Константин вылез из машины, медленно обогнул безмолвный дом, вглядываясь в его незамысловатые частности. Белая алюминиевая облицовка, алюминиевые шашечные оконницы восемь и восемь, зеленые ставни из древесно-волокнистой плиты, купленной им по дешевке, оптом. Слишком он нов и чист, чтобы в нем завелись привидения, думал Константин. В доме стояла тьма, безмолвие пустых комнат. Интерьер его Константин знал так же хорошо, как внутренность собственного дома. Через центральную дверь фойе (домашним хозяйкам нравятся мелкие штришки вроде переименования обычной прихожей в «фойе») можно было попасть прямиком в гостиную, где стоял обеденный стол. Левая дверь вела на кухню и в устланную линолеумом кроличью нору, именуемую «общей комнатой». Правая — к трем крошечным спальням и двум ванным комнатам. Полная площадь в квадратных футах — тысяча сто пятьдесят пять. Константин прошел на задний двор — на клочок земли, которую грузовиками привезли сюда из Пассаика, чтобы засыпать стоявшее здесь прежде болото, клочок, уже заросший сорной травой и заселенный лягушками да навещаемый от случая к случаю журавлем, — постоял там немного, глядя на построенный им дом. Вот сдвижная стеклянная дверь, которая ведет в гостиную, вот высокое прямоугольное окно главной спальни. Константин наклонился, поднял камень и запустил им — без всякого гнева, почти задумчиво — в это окно. Камень прошел сквозь стекло с негромким и чистым звуком, как сквозь корочку льда на воде, оставив за собою зубристое отверстие с беловатыми краями. Константин не был уверен в том, что он, собственно говоря, чувствует. Злость, может быть, но скорее пустоту, потребность перебить в этом проклятом богом доме все стекла, — просто-напросто ради того, чтобы очистить душу и снова суметь почувствовать гнев. Он метнул второй камень, потом третий. Разбил все три створки окна и занялся сдвижной дверью, стекло которой не осыпалось, но лишь глотало камни, как тело глотает пули — одна дырка, другая. Он бросал камень за камнем, а после, убоявшись приезда полицейских, но так и не ощутив ничего, совсем ничего, кроме невнятной потребности убраться отсюда, быстро вернулся к машине и уехал.
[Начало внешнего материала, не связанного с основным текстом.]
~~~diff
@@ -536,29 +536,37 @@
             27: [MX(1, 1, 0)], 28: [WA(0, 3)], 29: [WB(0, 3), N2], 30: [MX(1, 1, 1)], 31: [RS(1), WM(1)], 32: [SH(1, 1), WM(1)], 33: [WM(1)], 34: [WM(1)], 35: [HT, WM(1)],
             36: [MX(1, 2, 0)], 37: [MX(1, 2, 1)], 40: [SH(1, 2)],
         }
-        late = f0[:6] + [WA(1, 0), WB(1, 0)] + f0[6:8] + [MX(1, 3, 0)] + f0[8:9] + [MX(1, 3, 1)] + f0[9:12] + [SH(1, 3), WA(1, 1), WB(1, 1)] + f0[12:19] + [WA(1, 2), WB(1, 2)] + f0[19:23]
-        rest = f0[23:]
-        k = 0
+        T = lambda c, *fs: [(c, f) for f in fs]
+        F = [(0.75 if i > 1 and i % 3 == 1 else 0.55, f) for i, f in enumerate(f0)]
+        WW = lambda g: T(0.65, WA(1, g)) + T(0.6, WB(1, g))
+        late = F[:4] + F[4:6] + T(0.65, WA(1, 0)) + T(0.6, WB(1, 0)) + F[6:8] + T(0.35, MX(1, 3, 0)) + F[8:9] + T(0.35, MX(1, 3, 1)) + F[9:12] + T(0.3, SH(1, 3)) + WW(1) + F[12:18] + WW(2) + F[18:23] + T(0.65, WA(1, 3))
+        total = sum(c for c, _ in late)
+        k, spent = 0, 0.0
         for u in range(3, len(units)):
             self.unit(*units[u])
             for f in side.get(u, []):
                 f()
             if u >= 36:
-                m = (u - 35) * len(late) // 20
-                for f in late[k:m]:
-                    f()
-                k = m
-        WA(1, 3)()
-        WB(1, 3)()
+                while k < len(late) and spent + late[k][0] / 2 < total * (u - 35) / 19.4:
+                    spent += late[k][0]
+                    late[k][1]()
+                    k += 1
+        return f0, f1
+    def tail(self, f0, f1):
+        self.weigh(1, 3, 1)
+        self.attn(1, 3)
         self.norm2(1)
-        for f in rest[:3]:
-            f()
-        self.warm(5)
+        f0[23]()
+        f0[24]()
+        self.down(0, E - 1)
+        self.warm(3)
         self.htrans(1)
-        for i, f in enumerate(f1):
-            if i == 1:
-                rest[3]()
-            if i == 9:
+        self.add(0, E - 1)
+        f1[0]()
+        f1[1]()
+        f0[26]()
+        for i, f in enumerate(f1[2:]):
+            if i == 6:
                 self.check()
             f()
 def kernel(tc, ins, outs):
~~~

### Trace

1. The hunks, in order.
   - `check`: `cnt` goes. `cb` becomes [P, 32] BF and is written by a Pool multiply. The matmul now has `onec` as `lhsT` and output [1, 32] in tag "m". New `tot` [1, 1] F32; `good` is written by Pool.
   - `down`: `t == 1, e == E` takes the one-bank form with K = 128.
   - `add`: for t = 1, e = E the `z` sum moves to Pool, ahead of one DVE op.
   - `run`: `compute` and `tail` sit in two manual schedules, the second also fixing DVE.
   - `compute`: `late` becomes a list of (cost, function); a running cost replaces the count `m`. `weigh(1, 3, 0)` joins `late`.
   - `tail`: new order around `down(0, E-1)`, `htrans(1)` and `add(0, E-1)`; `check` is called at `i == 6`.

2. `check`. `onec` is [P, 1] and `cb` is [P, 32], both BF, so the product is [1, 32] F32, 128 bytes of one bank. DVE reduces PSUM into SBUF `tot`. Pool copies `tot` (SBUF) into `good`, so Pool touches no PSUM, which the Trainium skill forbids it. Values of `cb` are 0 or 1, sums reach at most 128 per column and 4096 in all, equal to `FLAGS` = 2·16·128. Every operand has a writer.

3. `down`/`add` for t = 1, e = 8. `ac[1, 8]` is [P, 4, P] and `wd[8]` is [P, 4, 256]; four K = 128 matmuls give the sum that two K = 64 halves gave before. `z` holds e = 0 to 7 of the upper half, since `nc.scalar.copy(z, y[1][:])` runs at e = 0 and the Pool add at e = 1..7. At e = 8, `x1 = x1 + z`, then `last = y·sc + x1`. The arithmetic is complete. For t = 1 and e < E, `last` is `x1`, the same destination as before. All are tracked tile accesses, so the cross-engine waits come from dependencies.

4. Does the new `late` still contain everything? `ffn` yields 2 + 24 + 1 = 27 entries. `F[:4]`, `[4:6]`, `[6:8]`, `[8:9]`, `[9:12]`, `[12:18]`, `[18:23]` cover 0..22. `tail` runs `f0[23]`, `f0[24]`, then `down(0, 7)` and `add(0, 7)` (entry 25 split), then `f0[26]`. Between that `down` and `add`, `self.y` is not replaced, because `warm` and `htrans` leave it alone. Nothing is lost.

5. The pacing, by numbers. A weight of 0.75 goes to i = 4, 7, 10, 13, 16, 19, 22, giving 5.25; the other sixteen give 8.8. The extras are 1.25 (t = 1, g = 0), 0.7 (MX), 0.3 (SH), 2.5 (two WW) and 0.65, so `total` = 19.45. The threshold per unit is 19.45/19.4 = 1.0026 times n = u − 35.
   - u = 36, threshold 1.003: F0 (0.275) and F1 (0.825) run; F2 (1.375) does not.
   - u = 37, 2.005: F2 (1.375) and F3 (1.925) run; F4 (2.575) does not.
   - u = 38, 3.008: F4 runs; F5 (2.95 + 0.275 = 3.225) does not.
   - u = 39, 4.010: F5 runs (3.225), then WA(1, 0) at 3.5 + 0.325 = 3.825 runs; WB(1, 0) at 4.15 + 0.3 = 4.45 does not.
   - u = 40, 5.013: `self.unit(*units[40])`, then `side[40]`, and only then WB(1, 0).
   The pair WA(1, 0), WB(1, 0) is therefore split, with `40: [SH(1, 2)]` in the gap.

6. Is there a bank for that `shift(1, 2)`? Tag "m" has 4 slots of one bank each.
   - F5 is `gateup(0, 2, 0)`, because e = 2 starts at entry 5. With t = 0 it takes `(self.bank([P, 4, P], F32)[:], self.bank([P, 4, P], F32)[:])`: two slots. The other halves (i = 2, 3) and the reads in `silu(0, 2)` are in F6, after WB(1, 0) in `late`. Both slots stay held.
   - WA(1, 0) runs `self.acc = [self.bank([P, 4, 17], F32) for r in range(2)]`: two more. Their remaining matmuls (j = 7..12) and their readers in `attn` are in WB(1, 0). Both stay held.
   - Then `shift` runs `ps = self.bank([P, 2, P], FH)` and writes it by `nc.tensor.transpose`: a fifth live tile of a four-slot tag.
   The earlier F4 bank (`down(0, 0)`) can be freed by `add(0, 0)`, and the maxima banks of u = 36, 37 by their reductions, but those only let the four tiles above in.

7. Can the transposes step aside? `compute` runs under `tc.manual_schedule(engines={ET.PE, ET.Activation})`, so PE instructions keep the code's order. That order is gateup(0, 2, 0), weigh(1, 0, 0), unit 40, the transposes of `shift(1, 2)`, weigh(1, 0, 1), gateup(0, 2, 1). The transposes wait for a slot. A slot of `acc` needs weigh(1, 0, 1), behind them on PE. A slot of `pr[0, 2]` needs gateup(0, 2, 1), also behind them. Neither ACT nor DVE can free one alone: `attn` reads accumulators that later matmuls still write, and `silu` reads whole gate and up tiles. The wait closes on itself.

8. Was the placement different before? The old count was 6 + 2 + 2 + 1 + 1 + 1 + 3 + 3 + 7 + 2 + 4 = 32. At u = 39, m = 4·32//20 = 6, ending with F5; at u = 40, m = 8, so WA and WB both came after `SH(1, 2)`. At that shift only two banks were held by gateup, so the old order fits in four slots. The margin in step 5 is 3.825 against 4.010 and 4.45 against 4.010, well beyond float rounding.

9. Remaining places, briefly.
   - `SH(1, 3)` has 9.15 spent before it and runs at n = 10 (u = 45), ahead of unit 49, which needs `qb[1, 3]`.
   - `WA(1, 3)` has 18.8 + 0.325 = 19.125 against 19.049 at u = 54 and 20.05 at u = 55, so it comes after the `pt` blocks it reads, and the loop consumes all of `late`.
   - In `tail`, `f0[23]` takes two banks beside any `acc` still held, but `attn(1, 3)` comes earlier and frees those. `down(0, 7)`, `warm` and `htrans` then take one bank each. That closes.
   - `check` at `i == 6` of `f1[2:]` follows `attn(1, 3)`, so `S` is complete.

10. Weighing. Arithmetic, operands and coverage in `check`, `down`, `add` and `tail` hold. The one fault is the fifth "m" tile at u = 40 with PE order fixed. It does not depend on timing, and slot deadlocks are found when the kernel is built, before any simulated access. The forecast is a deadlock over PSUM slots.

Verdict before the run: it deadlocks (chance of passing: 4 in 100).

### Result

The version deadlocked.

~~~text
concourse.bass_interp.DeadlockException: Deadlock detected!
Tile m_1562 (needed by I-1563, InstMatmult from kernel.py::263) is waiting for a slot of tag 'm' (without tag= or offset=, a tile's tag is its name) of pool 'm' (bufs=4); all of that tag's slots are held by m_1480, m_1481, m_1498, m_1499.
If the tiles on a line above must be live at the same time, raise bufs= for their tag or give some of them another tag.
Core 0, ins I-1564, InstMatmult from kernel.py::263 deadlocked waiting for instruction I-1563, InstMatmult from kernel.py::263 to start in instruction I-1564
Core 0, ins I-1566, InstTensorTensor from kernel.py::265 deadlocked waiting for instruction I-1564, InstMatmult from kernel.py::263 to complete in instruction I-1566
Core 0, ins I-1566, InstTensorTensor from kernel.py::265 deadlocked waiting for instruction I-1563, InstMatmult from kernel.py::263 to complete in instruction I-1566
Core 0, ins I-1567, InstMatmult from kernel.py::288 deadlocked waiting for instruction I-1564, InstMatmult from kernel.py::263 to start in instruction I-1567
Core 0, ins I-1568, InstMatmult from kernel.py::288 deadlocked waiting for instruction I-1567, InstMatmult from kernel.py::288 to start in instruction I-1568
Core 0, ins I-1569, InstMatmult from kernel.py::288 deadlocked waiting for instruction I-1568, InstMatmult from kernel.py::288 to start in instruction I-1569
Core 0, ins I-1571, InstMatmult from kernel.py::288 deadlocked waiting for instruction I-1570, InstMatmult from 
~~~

Ночь была ясная, теплая. Вот и автострада с ее устойчивым ритмом движения, с мягким белым свечением. В управлении машиной присутствовало нечто успокоительное, и, проехав миль пятьдесят, он сказал себе, что просто катается — для того чтобы избавиться, внутренне, от непонятно чего. И, только миновав Манхэттен, робко признал, что едет, похоже, в Коннектикут, к дому Сьюзен.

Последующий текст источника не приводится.